“你问了另一位长老关于火灾的事了吗?”
“问了。”
两人对了说辞,发现老人的口径都一致。
雷恩斯:“那现在,按计划……去郊外?”
莱拉:“去。”
……
诞流村的边缘,距离河流和结界尚有一段距离。郊外的血色土壤上长出了色彩斑澜且诡异的绿植,莱拉和雷恩斯踏在了路上。
在事发后,他们便进行了分工调查,如今是打算做另一件事。
“那天,你亲眼看见她从河流里捡起了钥匙?”莱拉问。
“是。
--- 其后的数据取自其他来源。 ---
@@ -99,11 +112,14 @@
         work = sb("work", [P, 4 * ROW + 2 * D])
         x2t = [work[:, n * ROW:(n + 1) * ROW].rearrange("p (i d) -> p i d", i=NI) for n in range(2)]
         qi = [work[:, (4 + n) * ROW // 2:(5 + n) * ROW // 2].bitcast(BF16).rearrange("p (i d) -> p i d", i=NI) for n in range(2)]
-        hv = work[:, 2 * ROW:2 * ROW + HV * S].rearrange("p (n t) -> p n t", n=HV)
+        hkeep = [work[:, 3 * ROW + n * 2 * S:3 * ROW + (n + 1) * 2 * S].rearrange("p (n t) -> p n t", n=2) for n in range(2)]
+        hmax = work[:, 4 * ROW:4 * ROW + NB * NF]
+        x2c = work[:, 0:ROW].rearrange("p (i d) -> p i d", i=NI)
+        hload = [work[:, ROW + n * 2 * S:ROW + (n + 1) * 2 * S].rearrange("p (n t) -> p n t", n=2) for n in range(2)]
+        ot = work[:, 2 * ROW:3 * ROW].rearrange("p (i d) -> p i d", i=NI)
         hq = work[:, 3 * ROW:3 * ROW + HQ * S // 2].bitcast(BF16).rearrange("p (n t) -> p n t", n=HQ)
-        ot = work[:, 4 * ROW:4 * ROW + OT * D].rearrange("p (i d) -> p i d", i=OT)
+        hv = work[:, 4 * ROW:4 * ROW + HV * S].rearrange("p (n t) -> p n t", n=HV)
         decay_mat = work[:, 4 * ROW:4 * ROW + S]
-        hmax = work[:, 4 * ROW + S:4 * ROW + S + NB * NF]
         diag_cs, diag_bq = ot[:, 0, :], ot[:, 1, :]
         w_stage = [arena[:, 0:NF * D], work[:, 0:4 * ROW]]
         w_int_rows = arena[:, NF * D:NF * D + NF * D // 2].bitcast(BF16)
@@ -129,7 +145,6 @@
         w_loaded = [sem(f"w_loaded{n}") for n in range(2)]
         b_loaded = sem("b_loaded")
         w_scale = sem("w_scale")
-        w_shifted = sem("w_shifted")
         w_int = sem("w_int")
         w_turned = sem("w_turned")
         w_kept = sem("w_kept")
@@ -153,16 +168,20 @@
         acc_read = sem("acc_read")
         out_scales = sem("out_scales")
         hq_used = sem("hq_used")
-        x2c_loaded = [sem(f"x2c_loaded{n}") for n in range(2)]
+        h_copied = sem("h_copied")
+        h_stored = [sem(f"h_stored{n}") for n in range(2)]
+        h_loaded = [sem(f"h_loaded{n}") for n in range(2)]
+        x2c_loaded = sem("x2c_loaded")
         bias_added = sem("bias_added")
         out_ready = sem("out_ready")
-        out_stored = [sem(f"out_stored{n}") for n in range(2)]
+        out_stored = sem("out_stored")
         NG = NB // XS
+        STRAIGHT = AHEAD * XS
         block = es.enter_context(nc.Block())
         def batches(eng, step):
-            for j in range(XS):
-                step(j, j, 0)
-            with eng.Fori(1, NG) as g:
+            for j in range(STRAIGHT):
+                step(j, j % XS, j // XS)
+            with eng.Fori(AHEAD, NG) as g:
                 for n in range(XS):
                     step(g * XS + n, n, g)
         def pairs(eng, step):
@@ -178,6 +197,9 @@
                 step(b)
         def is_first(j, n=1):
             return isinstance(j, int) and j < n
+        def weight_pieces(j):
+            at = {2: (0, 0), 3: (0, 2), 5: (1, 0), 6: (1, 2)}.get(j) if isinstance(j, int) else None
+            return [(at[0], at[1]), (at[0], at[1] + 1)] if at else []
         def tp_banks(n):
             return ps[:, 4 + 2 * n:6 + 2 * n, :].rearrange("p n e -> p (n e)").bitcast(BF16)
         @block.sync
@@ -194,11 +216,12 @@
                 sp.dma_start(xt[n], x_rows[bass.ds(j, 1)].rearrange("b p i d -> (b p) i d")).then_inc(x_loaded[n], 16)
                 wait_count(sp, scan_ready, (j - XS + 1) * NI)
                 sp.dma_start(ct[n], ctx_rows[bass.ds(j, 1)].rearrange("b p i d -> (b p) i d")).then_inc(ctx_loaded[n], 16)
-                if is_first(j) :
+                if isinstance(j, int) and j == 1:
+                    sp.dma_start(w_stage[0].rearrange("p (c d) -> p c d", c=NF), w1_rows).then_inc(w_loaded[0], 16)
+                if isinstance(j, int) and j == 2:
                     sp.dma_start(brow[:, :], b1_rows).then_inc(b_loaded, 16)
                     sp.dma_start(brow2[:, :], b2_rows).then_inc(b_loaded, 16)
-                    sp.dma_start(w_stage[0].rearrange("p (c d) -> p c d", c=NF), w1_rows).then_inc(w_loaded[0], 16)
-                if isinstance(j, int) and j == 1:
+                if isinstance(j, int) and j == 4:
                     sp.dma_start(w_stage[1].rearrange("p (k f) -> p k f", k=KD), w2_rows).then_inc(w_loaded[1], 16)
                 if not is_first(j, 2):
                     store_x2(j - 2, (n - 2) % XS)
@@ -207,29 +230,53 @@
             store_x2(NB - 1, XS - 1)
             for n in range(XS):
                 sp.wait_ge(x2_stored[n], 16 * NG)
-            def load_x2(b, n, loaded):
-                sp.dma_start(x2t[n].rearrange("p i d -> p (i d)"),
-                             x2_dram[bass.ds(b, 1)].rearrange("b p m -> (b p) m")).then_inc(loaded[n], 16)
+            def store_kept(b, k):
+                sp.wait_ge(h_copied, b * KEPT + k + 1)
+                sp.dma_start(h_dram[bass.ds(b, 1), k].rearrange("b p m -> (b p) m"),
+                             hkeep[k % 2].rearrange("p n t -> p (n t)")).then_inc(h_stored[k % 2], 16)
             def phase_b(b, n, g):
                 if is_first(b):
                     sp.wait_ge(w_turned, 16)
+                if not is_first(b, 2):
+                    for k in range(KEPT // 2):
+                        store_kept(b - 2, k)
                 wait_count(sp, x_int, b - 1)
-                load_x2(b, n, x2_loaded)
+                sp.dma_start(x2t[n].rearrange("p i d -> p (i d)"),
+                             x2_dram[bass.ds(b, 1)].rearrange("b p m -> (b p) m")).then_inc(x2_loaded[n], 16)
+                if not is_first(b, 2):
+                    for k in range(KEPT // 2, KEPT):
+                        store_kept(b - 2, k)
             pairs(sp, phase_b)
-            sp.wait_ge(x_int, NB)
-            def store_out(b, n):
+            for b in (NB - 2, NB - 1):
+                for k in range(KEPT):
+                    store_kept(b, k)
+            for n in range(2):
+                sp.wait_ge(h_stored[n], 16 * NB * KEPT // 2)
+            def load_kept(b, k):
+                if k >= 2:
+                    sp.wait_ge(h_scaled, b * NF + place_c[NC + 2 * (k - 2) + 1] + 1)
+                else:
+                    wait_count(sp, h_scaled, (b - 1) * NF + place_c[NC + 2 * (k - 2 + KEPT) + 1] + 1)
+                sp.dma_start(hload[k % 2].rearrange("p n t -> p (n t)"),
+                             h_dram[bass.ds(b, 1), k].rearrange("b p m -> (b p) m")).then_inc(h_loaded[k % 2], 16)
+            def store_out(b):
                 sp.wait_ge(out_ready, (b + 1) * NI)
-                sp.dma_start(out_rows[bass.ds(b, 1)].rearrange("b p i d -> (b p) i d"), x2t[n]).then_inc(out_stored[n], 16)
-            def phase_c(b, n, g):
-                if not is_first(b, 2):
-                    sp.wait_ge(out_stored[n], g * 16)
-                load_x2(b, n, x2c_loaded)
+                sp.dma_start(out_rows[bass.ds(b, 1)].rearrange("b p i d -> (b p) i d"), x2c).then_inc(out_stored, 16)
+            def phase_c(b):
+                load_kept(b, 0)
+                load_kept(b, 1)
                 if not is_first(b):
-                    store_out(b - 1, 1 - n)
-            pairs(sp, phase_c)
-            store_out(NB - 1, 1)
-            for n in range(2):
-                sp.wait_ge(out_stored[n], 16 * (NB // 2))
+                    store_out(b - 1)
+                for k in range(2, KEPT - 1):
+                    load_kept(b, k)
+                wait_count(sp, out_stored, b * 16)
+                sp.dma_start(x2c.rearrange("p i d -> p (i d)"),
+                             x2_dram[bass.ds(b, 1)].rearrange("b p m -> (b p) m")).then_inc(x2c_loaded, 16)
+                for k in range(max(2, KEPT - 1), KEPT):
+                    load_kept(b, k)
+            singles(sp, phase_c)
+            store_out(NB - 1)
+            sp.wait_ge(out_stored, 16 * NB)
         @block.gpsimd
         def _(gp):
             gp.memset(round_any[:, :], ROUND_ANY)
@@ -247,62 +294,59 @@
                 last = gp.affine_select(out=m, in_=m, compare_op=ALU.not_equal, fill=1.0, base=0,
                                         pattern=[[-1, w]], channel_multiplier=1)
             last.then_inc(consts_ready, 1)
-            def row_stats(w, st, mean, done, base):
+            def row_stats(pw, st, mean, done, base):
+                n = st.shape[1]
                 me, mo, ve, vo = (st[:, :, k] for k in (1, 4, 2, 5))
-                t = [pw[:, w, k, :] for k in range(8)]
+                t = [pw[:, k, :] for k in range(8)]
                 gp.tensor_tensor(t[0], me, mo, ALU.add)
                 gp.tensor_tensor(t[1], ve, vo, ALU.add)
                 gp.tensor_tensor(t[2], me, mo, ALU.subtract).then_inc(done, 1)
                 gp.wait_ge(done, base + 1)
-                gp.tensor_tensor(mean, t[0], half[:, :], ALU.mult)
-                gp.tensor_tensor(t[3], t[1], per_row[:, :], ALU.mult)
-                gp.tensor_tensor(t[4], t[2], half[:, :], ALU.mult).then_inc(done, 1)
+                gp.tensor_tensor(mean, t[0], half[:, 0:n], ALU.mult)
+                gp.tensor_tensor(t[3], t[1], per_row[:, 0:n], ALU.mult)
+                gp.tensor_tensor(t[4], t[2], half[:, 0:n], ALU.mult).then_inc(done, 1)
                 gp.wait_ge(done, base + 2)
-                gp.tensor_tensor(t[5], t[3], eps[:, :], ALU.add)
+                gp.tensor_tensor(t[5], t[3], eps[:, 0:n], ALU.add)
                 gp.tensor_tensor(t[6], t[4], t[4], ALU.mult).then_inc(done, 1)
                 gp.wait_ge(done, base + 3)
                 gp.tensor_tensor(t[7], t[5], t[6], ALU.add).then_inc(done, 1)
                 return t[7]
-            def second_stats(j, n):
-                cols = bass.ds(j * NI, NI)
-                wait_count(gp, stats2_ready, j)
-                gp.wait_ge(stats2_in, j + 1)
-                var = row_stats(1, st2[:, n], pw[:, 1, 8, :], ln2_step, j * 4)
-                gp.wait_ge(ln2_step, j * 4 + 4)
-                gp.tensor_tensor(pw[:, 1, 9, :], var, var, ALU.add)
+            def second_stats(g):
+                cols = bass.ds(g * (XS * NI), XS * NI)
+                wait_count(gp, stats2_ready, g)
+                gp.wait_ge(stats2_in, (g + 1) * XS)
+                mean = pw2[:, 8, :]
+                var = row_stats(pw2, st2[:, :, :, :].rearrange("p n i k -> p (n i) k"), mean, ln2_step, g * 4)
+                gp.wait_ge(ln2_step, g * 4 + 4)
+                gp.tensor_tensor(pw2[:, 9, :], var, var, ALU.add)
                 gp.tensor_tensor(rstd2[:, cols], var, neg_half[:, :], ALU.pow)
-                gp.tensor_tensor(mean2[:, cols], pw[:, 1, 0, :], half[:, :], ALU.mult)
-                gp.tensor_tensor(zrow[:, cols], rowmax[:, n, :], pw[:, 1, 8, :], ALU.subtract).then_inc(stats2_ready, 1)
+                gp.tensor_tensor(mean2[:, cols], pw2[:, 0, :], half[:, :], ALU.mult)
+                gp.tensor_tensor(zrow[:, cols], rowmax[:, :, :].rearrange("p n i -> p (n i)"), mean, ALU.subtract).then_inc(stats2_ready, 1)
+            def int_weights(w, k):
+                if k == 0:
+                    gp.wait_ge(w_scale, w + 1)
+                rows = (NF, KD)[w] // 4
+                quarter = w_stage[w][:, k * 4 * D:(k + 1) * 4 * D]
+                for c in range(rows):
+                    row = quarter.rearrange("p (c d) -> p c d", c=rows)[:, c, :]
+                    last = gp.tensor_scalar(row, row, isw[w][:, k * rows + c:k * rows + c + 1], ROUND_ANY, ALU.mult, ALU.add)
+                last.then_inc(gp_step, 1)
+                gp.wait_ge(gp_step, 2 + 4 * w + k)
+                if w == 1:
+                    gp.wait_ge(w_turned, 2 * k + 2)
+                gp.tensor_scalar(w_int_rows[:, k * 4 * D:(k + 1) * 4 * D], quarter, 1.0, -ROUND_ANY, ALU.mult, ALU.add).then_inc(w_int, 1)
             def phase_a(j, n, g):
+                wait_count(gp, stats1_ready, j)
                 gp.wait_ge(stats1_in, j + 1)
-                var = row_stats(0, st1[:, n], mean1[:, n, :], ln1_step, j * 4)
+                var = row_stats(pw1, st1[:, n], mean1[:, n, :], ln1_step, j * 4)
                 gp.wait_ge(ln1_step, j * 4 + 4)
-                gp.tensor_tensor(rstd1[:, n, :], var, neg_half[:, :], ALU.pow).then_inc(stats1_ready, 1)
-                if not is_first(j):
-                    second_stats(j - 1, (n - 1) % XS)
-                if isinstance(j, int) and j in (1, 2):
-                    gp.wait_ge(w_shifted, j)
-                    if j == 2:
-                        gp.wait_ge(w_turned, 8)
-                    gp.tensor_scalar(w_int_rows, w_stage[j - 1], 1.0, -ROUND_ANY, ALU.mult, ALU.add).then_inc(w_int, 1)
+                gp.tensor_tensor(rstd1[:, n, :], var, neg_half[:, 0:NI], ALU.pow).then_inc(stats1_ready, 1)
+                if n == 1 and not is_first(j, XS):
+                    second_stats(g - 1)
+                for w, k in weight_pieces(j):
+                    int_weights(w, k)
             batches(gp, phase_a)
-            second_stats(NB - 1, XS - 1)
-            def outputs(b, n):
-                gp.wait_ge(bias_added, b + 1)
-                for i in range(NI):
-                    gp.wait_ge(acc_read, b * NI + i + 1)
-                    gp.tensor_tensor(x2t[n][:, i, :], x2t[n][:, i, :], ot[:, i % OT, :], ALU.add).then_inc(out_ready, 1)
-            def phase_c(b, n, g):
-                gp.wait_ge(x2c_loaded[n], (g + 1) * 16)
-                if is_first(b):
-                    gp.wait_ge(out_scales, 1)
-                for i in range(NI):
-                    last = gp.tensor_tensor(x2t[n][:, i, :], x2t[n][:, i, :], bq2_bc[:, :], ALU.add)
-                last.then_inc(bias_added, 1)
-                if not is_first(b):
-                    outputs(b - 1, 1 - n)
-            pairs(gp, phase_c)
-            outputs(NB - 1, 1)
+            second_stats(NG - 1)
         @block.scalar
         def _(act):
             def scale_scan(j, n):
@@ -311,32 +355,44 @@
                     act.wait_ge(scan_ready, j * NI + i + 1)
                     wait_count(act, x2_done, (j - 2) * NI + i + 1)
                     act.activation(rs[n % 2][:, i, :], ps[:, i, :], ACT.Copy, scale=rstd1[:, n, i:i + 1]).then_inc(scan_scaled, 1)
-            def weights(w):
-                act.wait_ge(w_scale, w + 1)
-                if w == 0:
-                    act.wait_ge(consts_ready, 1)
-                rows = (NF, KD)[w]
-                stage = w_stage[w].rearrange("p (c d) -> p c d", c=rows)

”雷恩斯答。
他自然把看见阿兰钥匙的事告诉了莱拉,他们如今就是要去查验河流的尽头。
而环村河中,血流正汨汨涌动,他们一路朝上游移动,却在撞见一排排石碑时停住了脚步。
“……这里怎么又是墓地?”
一排排墓碑,竟修建在堤岸上,而也是在这里,狭窄汹涌的水道扩大,水流涌到了诞流村。
但这些墓地,不同于埋在阿兰的那个墓地,上面长满了野草。
雷恩斯却突然警觉地道:“怎么这里似乎有结界?……还来源陌生?”
这意味着者他们之前在这里接触过的所有结界的发出者不同。
警惕心起,雷恩斯蓦地放大了感知,却在感知到方位后,用召唤出的“恶灵”卷向了位于墓地尽头的一个石碑。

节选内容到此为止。